Now, if it's just a segment of the lower legs and not in a stocking distribution, it gets a little weirder and would be harder to explain physiologically, but whatever. An early small fiber neuropathy could cause a subtle loss of temperature sensation without an obvious change in pinprick sensation or reflexes. Or the patient might have just realized that their lower legs are less sensitive than their thighs and it means nothing. That's neurology for you.

I had no idea that people had to blow dry self tanner onto their skin. Sounds like a lot of work to look unnaturally orange.
 
Thank you for your reply.


Yes, this patient did not have a typical stocking distribution. That is to say, the feet were not involved at all. Only the lower legs and above the knees a good three inches. Possibly outer sides of thighs could be involved but was unsure.

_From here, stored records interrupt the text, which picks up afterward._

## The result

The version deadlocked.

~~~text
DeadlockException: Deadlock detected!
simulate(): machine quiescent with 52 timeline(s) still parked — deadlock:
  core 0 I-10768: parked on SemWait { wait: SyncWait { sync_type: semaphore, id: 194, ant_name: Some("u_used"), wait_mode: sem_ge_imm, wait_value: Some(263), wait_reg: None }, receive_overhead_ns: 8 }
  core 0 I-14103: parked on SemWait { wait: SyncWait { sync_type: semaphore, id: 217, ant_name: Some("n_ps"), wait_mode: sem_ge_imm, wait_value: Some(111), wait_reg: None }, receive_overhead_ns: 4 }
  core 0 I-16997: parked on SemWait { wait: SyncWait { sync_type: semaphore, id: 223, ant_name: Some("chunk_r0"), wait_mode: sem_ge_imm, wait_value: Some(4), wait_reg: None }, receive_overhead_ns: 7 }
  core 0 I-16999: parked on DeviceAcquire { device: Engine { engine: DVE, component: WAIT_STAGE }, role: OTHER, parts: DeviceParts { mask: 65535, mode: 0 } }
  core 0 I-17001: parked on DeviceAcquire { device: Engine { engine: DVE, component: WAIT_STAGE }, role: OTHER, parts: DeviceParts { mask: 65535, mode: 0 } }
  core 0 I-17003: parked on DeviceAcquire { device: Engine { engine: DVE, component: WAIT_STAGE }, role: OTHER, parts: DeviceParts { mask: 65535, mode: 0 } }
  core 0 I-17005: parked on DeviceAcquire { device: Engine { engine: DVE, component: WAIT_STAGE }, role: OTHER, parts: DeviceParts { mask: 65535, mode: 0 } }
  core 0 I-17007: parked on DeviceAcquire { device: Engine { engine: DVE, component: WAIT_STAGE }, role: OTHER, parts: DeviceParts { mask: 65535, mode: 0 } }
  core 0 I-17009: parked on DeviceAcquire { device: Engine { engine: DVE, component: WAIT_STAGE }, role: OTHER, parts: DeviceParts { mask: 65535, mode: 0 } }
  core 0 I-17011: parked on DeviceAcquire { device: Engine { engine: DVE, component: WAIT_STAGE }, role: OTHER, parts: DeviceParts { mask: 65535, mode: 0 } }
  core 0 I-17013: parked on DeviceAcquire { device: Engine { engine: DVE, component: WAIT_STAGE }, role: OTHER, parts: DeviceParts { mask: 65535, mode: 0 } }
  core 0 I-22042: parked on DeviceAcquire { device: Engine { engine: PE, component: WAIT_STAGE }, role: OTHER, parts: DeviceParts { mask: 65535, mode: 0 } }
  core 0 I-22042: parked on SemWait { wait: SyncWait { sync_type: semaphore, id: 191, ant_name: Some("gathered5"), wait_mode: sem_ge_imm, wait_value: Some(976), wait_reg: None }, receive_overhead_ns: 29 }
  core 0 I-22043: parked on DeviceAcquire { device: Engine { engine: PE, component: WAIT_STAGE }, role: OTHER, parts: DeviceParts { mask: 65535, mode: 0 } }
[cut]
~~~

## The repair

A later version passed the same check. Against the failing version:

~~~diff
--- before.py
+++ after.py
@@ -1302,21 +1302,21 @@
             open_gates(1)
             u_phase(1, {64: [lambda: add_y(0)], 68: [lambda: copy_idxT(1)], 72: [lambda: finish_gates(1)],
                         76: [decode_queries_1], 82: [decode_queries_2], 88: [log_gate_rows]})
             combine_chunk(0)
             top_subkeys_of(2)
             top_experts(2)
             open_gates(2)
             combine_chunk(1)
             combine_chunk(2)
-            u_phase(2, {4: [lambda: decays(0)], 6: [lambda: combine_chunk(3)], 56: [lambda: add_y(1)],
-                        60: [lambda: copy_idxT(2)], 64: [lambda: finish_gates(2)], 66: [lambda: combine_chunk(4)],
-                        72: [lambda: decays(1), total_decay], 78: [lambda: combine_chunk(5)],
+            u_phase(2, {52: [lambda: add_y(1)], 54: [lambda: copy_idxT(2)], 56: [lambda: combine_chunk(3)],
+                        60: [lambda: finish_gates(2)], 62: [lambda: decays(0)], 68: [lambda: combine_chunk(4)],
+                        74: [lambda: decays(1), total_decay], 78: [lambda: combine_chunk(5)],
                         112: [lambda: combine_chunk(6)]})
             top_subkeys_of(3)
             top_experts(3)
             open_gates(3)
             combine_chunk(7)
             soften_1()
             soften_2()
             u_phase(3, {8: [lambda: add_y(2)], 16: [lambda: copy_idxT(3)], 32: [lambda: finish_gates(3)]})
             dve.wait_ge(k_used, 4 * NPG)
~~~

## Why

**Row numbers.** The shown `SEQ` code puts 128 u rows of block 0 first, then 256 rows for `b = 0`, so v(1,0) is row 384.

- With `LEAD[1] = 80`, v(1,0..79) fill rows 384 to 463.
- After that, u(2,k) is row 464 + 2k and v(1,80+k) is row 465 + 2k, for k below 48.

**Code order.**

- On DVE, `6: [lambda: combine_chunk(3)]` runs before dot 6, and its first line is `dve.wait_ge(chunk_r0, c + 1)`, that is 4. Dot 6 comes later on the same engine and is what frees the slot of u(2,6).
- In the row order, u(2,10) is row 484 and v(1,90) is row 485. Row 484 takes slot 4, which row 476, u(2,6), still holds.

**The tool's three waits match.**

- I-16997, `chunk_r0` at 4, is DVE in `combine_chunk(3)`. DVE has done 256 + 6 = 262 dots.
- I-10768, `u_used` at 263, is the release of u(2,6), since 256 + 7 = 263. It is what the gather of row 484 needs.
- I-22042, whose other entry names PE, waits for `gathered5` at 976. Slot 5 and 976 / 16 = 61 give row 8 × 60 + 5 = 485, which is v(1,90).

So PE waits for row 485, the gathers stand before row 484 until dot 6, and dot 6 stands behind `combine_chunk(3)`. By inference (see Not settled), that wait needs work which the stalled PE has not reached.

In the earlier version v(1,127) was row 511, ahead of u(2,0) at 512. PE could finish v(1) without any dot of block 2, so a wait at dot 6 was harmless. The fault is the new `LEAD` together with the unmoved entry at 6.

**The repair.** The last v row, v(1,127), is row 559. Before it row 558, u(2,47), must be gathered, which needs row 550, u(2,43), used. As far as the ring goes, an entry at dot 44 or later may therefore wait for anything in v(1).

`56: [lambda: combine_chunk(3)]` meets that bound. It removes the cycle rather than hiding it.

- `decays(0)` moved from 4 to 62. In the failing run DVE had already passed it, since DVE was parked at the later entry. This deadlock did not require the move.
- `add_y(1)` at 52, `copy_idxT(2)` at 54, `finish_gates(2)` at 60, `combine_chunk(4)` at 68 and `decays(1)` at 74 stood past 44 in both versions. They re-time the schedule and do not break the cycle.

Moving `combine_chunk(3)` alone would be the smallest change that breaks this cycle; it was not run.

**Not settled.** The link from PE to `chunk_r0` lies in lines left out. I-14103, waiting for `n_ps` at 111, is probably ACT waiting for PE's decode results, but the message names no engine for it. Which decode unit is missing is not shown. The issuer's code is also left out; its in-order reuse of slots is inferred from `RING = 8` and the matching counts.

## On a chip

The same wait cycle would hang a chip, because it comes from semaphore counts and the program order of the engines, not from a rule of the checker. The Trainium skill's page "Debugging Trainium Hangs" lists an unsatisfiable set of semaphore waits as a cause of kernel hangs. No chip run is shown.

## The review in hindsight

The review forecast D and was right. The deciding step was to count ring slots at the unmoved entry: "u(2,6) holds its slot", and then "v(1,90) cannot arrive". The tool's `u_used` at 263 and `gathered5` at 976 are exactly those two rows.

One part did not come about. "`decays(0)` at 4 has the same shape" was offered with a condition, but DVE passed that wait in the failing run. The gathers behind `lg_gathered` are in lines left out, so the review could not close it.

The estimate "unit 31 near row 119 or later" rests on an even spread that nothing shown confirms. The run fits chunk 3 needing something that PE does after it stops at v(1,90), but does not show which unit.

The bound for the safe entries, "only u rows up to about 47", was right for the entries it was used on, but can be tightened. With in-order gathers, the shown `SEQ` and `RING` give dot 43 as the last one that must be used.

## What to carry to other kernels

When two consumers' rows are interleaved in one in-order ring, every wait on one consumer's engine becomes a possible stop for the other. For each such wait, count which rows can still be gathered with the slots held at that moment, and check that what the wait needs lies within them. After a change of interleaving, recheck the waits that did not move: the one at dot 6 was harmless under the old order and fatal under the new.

Is there any reason for this physiologically?


For sensory exams I understand at there are normal variations in temperature and sensation in individuals legs. But with that said....

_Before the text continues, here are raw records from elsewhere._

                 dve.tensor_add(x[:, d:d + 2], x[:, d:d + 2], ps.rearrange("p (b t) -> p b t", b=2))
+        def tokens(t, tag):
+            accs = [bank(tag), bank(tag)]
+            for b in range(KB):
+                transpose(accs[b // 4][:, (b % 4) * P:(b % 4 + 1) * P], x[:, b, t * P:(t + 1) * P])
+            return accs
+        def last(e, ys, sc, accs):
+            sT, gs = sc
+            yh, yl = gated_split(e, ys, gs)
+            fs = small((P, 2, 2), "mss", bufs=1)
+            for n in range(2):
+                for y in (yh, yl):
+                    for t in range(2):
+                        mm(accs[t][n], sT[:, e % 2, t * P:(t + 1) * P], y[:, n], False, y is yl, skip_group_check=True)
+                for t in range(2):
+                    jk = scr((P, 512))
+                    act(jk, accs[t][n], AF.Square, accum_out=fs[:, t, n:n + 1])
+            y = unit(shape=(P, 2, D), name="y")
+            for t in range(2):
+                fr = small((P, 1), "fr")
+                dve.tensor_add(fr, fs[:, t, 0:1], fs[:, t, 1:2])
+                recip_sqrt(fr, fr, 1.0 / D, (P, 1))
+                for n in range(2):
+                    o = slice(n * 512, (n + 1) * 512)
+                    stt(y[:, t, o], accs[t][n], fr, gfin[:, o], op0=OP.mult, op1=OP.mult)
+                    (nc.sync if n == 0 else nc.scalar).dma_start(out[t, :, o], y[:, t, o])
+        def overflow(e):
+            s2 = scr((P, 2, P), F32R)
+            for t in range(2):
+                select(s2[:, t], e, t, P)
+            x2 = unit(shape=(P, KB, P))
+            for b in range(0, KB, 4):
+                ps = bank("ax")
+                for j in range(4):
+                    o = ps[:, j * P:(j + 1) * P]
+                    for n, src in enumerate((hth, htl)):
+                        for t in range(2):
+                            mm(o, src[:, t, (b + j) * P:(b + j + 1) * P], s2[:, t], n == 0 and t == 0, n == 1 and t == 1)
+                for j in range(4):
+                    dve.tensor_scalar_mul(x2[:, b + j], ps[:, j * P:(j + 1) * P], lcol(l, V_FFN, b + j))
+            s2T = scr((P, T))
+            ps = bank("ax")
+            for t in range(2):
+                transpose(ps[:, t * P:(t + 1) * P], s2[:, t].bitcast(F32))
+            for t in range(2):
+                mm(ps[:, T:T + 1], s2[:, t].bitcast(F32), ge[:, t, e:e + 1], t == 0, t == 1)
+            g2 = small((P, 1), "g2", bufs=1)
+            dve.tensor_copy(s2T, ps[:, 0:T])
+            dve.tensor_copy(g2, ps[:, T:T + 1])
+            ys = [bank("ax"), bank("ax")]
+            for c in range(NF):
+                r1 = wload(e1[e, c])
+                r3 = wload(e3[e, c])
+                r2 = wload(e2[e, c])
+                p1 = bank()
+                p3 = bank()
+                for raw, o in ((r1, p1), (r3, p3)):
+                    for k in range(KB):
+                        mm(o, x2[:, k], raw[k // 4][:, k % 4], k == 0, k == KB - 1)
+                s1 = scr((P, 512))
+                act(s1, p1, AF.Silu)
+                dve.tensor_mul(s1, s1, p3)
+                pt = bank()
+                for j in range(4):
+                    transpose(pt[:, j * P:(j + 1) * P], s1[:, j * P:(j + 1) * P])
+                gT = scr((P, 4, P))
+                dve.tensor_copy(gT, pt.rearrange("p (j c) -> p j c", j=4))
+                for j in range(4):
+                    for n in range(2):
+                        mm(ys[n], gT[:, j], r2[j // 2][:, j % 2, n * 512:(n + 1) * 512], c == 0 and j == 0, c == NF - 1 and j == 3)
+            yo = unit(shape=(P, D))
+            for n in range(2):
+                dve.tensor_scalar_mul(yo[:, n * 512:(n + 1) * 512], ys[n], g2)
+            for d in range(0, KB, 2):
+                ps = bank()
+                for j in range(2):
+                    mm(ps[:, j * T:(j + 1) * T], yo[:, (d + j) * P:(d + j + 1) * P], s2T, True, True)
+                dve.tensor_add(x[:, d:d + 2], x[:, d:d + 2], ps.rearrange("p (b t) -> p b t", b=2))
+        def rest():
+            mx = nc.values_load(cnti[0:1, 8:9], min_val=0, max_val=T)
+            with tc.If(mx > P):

Patient could feel object as it rolled across lower legs, but when compared to upper legs was not sharp. It was sharp though on upper legs and feet.

For temperature, fronts of shins were not cold at all, while sides of lower legs were said to be much more so.

In everyone's opinion, what is the natural sensory variation typical of legs?


Thanks you!
 
Is the OP the patient?

I had no idea that people had to blow dry self tanner onto their skin. Sounds like a lot of work to look unnaturally orange.